Thank you for your reply. I now understand that being root is like having no rules for you. So, when I tried the same thing with normal user account I could not set weak password.

Thank you very much for your help. :)

http://oss.tresys.com/projects/clip/...ownloadRelease

the PAM rpms listed in the link have a patch that enforces root to follow the same password requirements as the users.

here is the actual patch for enforcing root to follow the password reqs.

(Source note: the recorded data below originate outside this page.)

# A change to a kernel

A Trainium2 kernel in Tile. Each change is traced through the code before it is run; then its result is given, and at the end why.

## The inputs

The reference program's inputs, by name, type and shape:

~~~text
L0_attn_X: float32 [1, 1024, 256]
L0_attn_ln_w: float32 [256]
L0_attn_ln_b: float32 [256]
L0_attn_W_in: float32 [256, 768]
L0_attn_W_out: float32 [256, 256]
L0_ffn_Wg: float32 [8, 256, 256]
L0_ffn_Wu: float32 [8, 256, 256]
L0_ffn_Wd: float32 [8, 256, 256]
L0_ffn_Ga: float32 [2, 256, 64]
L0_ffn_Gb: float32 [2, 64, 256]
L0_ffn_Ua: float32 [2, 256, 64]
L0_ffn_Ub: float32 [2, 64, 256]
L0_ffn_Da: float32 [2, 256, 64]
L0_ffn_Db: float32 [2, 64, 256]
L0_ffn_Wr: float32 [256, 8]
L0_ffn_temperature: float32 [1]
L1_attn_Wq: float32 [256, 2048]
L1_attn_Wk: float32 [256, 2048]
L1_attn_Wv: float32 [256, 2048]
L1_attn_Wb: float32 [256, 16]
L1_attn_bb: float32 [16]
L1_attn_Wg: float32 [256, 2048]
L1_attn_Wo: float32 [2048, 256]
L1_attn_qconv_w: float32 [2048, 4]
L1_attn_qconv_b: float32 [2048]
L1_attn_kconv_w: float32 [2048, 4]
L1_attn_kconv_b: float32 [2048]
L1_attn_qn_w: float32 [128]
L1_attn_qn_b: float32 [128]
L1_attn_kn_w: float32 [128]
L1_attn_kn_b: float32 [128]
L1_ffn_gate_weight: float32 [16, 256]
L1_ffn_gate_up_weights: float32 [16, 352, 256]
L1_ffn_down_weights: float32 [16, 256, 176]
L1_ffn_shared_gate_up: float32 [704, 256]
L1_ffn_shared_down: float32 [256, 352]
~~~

This is based on Linux-PAM-0.99.6.2.tar.bz2 source from RHEL 5

Code:

diff -ur ~/modules/pam_cracklib/pam_cracklib.c ./modules/pam_cracklib/pam_crackl

ib.c

--- ~/modules/pam_cracklib/pam_cracklib.c      2008-07-23 12:28:12.000000000 -0

400

+++ ./modules/pam_cracklib/pam_cracklib.c      2008-07-24 06:25:30.000000000 -0

400

@@ -96,6 +96,7 @@

        int try_first_pass;

        char prompt_type[BUFSIZ];

        char cracklib_dictpath[PATH_MAX];

+      int enforce_root;

 };



 #define CO_RETRY_TIMES  1

@@ -108,6 +109,7 @@

 #define CO_LOW_CREDIT  1

 #define CO_OTH_CREDIT  1

 #define CO_USE_AUTHTOK  0

+#define CO_ENFORCE_ROOT 0



 static int

 _pam_parse (pam_handle_t *pamh, struct cracklib_options *opt,

@@ -166,6 +168,8 @@

        } else if (!strncmp(*argv,"dictpath=",9)) {

            strncpy(opt->cracklib_dictpath, *argv+9,

                    sizeof(opt->cracklib_dictpath) - 1);

+        } else if (!strncmp(*argv,"enforce_root",12)) {

+                opt->enforce_root = 1;

        } else {

            pam_syslog(pamh,LOG_ERR,"pam_parse: unknown option; %s",*argv);

        }

@@ -521,6 +525,7 @@

    strcpy(options.prompt_type,"UNIX");

    memset(options.cracklib_dictpath, 0,

          sizeof (options.cracklib_dictpath));

+    options.enforce_root = CO_ENFORCE_ROOT;



    ctrl = _pam_parse(pamh, &options, argc, argv);



@@ -620,7 +625,7 @@

                if (ctrl && PAM_DEBUG_ARG)

                    pam_syslog(pamh,LOG_DEBUG,"bad password: %s",crack_msg);

                pam_error(pamh, _("BAD PASSWORD: %s"), crack_msg);

-                if (getuid() || (flags & PAM_CHANGE_EXPIRED_AUTHTOK))

+                if (getuid() || options.enforce_root || (flags & PAM_CHANGE_EXPIRED_AUTHTOK))

                    retval = PAM_AUTHTOK_ERR;

                else

                    retval = PAM_SUCCESS;

@@ -631,7 +636,7 @@

                    retval = _pam_unix_approve_pass(pamh,ctrl,&options,

                                                oldtoken,token1);

                    if (retval != PAM_SUCCESS) {

-                        if (getuid() || (flags & PAM_CHANGE_EXPIRED_AUTHTOK))

+                        if (getuid() || options.enforce_root || (flags & PAM_CHANGE_EXPIRED_AUTHTOK))

                            retval = PAM_AUTHTOK_ERR;

                        else

                            retval = PAM_SUCCESS;

Quote:

Originally Posted by Rahil Parikh

I read many how-to and tutorial and came to conclusion that I need to edit /etc/pam.d/system-auth to get my work done. I also found out that I need to use pam_cracklib for that purpose.

Alternatively, the far-superior (IMHO!) pam_passwdqc(8) package can be installed from the CentOS repos and utilized for this purpose. It comes with a nice little option that allows you to enforce rules for root - or not.